Five more steps at a dead run and he hurled himself forward and rolled into the depression. The plane engines were close and deafening as the big bird rode toward touchdown. He planted his face in the dirt, held the sat phone up high, and pressed the final digit of the cell phone number that would trigger the booby trap beneath the truck. In the millisecond prior to the connection, he hoped that Sir Isaac Newton was right with his First Law of Motion: Every object in a state of uniform motion tends to remain in that state of motion unless an external force is applied to it. That meant that the heavy airplane going better than a hundred miles per hour and pointing away from him would normally maintain that momentum and direction until the brakes were applied and the thrusters reversed. Another external force was going to change that orderly line of movement, and Kyle’s bomb sparked just as the aircraft was almost directly beside the tanker truck.
The sudden explosion sheared off part of the left wing, tore away an engine, bounced the plane straight up off the runway again, and started it into an out-of-control forward cartwheel while still moving at about a hundred miles per hour. It slid and skipped in a typhoon of golden sparks and lateral trails of flame; then the entire tail section snapped away under the structural stress. The wreckage finally came to a slow, agonizing stop about halfway down the runway, with the front half plowing into the open field beside the concrete strip. There, it settled for a heartbeat before it went up in a whoosh of flames.
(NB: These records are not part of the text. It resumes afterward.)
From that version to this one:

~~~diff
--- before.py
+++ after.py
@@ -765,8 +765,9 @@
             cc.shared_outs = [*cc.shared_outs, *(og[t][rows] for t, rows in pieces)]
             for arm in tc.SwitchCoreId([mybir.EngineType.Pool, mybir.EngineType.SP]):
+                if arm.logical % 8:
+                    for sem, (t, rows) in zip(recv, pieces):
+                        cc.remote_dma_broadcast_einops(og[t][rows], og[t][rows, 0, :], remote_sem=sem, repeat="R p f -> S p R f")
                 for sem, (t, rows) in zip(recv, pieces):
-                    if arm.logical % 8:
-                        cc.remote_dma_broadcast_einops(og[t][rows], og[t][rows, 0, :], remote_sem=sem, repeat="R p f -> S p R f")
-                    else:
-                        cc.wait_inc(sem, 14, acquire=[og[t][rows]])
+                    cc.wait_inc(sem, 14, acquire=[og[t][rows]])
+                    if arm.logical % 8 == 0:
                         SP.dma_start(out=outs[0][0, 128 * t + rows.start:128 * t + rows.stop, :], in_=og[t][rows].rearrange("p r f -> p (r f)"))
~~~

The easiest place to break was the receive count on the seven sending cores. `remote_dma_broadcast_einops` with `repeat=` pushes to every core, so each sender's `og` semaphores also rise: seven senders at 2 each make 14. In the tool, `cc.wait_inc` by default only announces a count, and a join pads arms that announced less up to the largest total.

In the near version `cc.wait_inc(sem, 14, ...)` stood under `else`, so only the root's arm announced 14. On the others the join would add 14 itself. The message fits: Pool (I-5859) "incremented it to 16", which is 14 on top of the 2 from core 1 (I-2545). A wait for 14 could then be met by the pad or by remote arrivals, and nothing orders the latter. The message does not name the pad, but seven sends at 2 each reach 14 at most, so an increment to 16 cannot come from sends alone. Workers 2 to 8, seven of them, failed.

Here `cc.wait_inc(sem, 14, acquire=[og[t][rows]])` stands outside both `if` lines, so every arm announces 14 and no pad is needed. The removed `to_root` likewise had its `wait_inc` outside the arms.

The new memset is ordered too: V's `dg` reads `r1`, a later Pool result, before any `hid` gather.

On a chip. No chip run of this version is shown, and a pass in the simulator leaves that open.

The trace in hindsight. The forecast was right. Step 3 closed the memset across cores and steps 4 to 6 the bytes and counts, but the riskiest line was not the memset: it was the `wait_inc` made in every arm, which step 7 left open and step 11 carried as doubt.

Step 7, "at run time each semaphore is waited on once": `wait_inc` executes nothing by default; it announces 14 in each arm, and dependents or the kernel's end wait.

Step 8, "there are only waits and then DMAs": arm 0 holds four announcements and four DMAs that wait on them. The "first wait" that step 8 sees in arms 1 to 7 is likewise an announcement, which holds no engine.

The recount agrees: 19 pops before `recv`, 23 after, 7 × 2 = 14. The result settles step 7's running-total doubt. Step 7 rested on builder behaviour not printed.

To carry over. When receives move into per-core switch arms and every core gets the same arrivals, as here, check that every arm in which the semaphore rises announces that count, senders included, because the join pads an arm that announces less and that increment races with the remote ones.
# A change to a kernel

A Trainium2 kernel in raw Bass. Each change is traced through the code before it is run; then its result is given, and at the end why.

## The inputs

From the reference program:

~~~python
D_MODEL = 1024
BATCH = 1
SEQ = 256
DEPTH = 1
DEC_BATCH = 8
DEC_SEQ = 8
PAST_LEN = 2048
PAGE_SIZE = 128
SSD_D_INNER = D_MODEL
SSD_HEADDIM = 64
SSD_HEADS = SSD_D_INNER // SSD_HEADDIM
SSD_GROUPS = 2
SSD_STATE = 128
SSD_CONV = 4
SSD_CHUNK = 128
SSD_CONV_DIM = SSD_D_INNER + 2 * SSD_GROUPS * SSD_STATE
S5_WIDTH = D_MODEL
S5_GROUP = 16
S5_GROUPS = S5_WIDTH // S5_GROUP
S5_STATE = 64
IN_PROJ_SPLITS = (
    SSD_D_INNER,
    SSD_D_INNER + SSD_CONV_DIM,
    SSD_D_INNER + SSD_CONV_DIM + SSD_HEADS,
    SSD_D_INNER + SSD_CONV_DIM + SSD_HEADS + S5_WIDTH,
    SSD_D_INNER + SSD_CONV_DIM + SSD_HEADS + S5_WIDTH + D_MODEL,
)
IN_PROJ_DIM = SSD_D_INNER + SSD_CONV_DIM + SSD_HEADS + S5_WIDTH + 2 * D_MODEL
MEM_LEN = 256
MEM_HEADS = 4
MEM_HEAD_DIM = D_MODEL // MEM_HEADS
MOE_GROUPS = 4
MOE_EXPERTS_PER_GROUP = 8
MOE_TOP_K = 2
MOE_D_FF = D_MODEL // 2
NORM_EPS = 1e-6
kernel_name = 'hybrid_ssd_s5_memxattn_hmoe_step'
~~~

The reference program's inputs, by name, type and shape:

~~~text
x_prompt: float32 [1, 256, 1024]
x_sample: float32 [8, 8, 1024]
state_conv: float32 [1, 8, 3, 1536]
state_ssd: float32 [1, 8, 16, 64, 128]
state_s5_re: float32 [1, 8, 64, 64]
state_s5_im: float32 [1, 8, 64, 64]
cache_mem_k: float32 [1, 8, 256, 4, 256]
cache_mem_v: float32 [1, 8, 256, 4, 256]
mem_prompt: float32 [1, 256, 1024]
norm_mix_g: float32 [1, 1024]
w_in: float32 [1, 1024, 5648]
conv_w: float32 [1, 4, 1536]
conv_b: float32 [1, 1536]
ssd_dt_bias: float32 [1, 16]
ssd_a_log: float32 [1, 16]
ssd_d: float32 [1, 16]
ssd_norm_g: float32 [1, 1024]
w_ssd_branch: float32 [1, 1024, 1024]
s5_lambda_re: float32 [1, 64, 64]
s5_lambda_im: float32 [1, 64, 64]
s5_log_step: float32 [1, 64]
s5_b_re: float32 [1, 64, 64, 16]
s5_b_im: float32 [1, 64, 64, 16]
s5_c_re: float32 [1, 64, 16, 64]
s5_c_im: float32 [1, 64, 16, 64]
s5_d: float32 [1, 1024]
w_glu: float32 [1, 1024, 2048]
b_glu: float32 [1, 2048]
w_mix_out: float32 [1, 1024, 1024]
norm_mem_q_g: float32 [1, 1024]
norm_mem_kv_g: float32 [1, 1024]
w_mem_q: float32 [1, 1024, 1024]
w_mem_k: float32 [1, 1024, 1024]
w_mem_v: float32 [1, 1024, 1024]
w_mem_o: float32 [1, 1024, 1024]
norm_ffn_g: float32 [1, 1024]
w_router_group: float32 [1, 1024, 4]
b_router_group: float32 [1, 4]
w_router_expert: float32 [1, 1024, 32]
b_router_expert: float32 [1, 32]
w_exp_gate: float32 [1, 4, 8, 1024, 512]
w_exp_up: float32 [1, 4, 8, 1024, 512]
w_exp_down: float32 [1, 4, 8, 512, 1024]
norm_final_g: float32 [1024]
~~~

Huddled in the ditch, Swanson had opened his mouth and put his hands over his ears as the concussive wave of the blast shook him, then curled into a protective ball while debris from the dying plane splattered the runway like deadly rain. When things quieted, he looked up and saw the aircraft carcass burning hot. He climbed to his feet and hurried to the patrol car, turned on the engine, and drove away with no lights. Although he heard distant screams, no thought was given to how many people he had just killed. That was the job. Just a little shock and awe to start the day, fellas. Welcome to Egypt.
The safe house was a furnished apartment on an upper floor of a high-rise building about two miles from the west gate of the airport. A cluster of similar office and apartment buildings had grown up in the space as Sharm el-Sheikh had flourished on the tip of the Egyptian peninsula, drawing in tourists, businesses, and new residents who smelled money. Parked cars and small trucks lined the curbs, and Swanson dumped the stolen auto among a clutch of older vehicles parked in a line in a small lot of sand and downtrodden weeds. Numbers had been scrawled on some windshields with whitewash; it was a used car lot just like those that can be found anywhere in the world. Leaving the keys in the ignition, he was confident that it would soon be stolen.
A siren was wailing urgently at the airport as he shouldered his bag and, sticking to the walls and shadows, walked to the rear of the high-rise and took the service elevator up to the twelfth floor.